[Records for this task — start]

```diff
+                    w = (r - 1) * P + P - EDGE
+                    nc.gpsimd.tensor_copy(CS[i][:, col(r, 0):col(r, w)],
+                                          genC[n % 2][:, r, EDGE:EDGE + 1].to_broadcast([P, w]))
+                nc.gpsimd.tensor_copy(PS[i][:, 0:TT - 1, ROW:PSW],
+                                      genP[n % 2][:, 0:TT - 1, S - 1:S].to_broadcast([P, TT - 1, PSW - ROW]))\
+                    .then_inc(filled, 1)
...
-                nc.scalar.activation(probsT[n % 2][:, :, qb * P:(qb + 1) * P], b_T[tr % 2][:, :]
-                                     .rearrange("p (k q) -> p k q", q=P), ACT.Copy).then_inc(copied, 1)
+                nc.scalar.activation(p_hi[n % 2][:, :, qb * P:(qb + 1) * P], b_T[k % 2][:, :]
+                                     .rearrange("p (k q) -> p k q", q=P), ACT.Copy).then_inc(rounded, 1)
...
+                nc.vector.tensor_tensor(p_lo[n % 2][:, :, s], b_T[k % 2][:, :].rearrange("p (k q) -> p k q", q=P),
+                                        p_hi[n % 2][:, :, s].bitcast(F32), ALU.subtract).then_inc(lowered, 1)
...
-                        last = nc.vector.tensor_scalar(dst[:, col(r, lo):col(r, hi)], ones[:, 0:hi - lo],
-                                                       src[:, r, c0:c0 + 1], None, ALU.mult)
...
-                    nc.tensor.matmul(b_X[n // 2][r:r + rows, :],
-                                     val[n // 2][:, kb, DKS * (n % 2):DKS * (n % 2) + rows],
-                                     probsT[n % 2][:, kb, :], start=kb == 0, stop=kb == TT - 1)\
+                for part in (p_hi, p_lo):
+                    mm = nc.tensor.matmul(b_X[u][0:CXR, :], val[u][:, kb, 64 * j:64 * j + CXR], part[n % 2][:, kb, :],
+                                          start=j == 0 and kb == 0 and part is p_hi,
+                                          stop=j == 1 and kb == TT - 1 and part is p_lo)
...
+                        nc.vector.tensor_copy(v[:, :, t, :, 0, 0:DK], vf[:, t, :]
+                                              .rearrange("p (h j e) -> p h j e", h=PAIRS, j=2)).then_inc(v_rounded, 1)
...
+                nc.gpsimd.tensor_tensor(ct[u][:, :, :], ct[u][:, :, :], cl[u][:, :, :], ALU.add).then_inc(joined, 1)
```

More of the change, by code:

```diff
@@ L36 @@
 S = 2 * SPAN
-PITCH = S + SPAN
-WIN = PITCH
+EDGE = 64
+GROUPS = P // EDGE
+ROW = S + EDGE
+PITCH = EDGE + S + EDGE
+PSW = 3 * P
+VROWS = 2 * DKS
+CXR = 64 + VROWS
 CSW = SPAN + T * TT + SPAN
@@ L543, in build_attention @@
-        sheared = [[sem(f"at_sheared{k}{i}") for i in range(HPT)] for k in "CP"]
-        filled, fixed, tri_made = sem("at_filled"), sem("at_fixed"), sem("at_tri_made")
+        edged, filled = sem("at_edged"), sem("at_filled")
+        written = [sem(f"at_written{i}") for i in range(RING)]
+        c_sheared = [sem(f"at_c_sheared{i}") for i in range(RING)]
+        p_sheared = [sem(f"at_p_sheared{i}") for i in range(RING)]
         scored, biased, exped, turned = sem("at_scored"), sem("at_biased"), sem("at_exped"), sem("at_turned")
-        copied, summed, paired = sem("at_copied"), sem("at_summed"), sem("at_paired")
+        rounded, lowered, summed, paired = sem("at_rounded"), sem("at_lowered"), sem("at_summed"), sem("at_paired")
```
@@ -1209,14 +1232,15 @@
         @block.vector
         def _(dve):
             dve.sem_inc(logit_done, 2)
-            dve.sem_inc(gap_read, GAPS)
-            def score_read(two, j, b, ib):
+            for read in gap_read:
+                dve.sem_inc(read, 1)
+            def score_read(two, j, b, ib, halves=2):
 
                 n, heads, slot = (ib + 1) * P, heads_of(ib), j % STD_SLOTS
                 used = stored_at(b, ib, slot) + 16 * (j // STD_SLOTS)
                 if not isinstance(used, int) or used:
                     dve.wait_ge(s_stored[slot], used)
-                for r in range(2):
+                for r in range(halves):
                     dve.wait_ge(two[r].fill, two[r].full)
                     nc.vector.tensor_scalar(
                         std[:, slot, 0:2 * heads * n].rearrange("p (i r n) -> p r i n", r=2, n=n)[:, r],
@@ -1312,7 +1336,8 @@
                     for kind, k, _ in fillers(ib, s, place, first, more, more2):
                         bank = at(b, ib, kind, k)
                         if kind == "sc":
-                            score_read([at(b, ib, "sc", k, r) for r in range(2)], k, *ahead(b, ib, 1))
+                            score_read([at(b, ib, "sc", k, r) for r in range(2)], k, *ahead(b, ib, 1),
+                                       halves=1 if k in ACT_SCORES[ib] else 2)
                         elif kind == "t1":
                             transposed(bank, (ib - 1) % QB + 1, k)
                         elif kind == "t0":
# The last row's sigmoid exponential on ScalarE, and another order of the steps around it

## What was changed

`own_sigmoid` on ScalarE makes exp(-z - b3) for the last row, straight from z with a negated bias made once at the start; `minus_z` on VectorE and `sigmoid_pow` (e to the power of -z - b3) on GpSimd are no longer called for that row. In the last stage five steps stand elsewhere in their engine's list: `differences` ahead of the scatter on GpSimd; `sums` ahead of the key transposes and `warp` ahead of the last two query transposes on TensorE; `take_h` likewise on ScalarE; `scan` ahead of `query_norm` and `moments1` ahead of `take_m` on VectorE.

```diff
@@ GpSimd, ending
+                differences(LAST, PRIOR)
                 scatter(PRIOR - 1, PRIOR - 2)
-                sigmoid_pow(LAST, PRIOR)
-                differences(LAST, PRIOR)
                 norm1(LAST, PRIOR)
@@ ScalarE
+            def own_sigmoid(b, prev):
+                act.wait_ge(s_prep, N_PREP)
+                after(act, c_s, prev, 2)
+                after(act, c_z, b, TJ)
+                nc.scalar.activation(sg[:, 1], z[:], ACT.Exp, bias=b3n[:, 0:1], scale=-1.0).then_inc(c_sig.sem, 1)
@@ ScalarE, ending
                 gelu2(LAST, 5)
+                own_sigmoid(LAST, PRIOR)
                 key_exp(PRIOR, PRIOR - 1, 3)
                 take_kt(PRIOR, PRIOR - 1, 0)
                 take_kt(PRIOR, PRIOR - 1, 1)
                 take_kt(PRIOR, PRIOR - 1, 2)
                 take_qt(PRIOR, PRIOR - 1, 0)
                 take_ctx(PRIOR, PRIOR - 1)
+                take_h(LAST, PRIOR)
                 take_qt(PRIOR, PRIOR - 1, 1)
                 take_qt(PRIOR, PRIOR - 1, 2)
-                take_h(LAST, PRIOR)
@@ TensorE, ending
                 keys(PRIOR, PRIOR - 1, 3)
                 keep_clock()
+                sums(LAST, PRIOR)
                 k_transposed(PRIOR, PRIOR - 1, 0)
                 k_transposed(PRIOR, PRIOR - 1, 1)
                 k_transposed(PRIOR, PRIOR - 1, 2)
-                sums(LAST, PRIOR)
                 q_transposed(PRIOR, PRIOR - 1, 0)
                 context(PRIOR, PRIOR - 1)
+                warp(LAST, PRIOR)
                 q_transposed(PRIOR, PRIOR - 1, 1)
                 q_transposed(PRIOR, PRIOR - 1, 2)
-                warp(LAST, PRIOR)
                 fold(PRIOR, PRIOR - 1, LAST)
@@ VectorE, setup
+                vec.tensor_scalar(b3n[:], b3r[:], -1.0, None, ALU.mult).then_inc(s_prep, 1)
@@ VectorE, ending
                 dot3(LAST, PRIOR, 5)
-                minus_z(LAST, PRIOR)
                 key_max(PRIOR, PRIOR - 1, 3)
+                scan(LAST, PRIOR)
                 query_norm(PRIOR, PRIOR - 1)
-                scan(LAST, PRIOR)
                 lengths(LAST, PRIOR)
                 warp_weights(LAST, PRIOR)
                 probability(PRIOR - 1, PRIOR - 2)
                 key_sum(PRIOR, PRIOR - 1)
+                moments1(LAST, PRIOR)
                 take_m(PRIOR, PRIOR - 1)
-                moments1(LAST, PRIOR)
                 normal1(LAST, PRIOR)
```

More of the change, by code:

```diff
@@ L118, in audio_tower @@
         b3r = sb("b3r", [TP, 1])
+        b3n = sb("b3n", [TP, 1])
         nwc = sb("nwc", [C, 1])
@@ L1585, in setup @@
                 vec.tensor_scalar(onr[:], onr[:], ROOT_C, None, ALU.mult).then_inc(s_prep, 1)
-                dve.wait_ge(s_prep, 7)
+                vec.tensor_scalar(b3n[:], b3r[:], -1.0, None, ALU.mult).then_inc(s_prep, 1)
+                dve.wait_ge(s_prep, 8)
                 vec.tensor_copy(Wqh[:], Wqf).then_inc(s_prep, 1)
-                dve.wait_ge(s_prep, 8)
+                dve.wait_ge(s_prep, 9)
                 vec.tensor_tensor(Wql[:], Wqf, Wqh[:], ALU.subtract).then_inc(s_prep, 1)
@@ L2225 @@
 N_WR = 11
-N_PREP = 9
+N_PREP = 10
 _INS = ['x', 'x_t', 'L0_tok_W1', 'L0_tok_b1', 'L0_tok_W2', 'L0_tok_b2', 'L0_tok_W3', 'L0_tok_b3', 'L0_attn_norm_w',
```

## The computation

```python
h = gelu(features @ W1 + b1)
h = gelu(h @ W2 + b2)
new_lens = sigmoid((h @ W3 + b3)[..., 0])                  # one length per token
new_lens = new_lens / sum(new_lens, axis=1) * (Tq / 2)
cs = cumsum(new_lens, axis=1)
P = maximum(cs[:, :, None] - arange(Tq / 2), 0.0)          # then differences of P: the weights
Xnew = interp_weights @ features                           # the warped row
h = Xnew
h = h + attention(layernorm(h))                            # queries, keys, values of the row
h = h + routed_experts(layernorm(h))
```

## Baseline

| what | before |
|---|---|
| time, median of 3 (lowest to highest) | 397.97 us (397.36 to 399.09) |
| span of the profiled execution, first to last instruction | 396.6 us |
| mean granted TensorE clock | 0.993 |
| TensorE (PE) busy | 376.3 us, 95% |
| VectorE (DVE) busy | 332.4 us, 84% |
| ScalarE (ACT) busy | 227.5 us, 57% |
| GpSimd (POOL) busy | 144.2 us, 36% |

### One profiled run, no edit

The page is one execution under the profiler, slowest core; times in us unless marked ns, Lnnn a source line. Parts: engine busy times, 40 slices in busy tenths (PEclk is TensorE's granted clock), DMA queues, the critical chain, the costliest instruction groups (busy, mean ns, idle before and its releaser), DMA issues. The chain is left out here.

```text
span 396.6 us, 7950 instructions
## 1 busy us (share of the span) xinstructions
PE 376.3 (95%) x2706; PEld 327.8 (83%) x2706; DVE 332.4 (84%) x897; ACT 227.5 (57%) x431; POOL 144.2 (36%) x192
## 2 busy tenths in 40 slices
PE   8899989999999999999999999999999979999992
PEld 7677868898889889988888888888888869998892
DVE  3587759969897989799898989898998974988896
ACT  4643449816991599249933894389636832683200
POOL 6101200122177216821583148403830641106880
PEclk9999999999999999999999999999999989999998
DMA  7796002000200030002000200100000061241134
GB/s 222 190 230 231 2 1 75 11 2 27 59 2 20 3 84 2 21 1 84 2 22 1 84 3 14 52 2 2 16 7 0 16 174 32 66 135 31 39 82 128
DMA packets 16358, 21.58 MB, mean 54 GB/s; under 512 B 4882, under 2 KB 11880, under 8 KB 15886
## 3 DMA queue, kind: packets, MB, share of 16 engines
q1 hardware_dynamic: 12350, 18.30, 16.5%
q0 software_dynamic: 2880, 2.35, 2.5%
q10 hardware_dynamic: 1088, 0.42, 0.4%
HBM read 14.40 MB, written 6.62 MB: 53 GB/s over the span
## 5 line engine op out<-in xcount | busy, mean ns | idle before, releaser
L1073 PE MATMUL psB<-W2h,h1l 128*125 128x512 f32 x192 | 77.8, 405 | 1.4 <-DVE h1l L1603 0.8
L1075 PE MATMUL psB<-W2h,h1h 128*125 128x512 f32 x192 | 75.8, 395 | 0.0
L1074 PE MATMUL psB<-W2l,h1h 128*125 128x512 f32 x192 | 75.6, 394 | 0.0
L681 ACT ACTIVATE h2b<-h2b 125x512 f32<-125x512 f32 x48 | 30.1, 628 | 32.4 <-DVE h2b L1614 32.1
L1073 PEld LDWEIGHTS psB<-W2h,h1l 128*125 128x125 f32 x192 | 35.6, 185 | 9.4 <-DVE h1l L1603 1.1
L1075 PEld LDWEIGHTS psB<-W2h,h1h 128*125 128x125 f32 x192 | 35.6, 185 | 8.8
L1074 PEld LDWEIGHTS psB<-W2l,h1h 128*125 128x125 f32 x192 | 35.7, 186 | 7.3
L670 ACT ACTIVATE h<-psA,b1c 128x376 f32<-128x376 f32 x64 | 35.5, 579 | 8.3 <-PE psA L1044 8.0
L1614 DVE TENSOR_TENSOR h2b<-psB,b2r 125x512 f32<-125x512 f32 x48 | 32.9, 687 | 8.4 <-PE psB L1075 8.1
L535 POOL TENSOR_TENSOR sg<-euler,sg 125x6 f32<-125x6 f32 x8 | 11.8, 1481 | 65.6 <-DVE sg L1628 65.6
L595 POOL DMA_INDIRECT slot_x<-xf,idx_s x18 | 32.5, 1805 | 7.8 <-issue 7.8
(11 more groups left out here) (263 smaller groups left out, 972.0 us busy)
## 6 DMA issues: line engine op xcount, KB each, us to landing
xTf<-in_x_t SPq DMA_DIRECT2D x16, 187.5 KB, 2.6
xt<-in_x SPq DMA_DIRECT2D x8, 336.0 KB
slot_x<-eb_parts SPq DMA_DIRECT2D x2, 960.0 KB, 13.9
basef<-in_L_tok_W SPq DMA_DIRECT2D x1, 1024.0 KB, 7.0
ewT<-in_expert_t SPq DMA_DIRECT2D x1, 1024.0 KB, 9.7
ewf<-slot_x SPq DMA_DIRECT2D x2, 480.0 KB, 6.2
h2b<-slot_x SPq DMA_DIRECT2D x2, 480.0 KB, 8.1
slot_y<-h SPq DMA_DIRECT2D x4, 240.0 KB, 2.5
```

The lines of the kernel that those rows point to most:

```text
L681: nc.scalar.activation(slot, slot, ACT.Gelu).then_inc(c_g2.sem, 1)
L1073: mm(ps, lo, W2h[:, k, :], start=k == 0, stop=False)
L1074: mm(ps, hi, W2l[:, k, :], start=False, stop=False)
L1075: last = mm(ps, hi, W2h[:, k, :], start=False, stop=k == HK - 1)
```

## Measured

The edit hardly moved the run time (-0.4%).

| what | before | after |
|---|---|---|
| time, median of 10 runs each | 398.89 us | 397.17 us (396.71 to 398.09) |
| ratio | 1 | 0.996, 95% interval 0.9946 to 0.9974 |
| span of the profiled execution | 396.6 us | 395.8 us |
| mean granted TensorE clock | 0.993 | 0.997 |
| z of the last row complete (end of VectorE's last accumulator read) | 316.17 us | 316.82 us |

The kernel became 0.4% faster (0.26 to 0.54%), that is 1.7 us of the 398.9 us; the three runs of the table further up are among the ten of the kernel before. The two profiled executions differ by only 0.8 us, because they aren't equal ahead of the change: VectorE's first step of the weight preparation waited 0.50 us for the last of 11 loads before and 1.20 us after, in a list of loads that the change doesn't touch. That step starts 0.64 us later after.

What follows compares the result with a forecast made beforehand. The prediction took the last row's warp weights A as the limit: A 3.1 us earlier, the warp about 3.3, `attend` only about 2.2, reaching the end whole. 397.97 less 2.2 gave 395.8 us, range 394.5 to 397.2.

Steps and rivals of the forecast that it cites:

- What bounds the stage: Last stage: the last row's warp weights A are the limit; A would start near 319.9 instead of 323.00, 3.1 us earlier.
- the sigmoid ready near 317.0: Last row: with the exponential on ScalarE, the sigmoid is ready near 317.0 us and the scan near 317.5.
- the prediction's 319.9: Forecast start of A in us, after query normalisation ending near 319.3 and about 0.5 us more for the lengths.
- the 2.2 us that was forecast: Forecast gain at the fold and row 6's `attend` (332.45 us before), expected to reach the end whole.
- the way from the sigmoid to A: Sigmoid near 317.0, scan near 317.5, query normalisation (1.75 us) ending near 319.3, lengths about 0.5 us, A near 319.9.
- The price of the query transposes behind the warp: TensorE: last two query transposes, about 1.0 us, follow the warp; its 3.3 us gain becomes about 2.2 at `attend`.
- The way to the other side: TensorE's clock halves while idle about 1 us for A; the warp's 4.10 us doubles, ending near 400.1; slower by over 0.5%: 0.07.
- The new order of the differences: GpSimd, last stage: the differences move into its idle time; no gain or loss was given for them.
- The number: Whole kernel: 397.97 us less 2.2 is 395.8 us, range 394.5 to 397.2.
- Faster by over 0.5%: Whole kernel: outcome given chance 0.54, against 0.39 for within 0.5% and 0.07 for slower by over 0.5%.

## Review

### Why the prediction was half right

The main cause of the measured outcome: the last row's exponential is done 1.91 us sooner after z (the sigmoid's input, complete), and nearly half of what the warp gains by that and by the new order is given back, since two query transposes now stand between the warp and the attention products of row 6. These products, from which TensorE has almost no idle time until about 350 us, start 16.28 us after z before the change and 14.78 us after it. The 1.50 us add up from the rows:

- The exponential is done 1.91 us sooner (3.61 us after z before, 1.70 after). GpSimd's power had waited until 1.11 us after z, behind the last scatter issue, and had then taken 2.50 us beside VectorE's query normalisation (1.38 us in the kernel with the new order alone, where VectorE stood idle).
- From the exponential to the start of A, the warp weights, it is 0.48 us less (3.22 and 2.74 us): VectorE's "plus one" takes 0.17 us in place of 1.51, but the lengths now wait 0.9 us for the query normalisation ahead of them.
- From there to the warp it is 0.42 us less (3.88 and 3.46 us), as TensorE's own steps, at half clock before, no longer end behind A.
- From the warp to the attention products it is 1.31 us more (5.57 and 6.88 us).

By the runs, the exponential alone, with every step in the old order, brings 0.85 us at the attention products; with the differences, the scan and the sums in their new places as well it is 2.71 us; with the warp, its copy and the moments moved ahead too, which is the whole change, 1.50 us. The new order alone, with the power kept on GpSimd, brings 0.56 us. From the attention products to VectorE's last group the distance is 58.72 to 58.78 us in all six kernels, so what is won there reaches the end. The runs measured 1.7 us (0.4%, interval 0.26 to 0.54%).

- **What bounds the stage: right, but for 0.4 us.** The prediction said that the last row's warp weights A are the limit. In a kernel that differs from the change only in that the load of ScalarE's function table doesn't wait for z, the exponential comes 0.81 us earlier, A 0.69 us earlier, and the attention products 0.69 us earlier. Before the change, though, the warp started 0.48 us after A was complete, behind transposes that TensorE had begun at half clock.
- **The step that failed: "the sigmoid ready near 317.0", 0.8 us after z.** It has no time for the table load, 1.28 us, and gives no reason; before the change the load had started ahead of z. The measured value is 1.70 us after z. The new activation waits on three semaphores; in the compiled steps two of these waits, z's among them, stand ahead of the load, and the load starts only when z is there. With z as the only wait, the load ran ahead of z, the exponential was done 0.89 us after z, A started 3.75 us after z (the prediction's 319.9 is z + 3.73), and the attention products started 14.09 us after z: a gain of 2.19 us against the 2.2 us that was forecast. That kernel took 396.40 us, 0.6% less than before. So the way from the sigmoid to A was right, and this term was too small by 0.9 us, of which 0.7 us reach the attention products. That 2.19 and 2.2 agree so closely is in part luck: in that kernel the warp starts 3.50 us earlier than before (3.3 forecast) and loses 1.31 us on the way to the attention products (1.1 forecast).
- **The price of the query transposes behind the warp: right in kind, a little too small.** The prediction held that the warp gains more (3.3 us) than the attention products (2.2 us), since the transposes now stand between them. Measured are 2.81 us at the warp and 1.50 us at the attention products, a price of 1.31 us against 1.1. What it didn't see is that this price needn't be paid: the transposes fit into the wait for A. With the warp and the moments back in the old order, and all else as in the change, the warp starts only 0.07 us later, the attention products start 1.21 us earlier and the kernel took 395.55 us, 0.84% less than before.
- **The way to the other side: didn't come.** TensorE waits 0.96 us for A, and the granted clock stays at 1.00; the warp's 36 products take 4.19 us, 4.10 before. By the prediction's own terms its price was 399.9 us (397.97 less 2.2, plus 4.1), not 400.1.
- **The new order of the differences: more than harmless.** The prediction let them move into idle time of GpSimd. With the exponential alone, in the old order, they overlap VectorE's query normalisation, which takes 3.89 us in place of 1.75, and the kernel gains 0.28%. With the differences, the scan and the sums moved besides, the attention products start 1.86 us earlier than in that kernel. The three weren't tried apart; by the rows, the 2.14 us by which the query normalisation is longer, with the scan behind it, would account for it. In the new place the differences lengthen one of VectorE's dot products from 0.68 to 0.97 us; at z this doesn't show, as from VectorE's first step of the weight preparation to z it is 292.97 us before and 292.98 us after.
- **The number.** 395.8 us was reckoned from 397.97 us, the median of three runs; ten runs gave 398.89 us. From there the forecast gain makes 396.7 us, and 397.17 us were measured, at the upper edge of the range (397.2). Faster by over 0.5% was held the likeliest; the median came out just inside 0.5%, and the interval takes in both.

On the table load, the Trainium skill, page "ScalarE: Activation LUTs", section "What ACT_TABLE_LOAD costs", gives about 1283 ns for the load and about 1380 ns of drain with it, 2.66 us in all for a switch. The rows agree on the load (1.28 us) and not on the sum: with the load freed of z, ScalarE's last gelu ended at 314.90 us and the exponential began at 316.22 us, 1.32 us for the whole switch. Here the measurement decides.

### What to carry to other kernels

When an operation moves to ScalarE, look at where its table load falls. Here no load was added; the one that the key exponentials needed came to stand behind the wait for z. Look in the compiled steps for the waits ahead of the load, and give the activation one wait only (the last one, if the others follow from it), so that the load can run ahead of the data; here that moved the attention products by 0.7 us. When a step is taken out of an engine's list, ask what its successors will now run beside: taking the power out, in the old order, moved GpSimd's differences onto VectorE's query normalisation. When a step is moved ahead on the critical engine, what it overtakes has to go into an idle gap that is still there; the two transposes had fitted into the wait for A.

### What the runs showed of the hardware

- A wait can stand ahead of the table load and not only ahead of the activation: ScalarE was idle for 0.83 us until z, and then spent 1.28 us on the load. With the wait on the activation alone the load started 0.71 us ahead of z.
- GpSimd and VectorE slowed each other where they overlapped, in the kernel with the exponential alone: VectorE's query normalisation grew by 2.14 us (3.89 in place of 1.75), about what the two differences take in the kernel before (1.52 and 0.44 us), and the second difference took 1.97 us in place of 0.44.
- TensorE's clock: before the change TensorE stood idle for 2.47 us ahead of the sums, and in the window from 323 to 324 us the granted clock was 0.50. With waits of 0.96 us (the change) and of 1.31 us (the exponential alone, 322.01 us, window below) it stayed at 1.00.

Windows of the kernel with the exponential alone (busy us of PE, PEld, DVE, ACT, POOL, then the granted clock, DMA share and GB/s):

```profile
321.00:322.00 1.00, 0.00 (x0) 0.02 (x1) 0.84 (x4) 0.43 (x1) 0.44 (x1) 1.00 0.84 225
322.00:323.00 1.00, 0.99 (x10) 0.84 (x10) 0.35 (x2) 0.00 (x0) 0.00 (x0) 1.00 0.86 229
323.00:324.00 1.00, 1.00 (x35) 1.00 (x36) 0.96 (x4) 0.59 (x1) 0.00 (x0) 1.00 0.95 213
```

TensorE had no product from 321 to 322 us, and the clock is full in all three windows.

[Records for this task — finish]

▶ _Brief_: Going through the listing above, count every line in which the word "Xnew" occurs, and state only the count.

▶ _Result for this task_: 2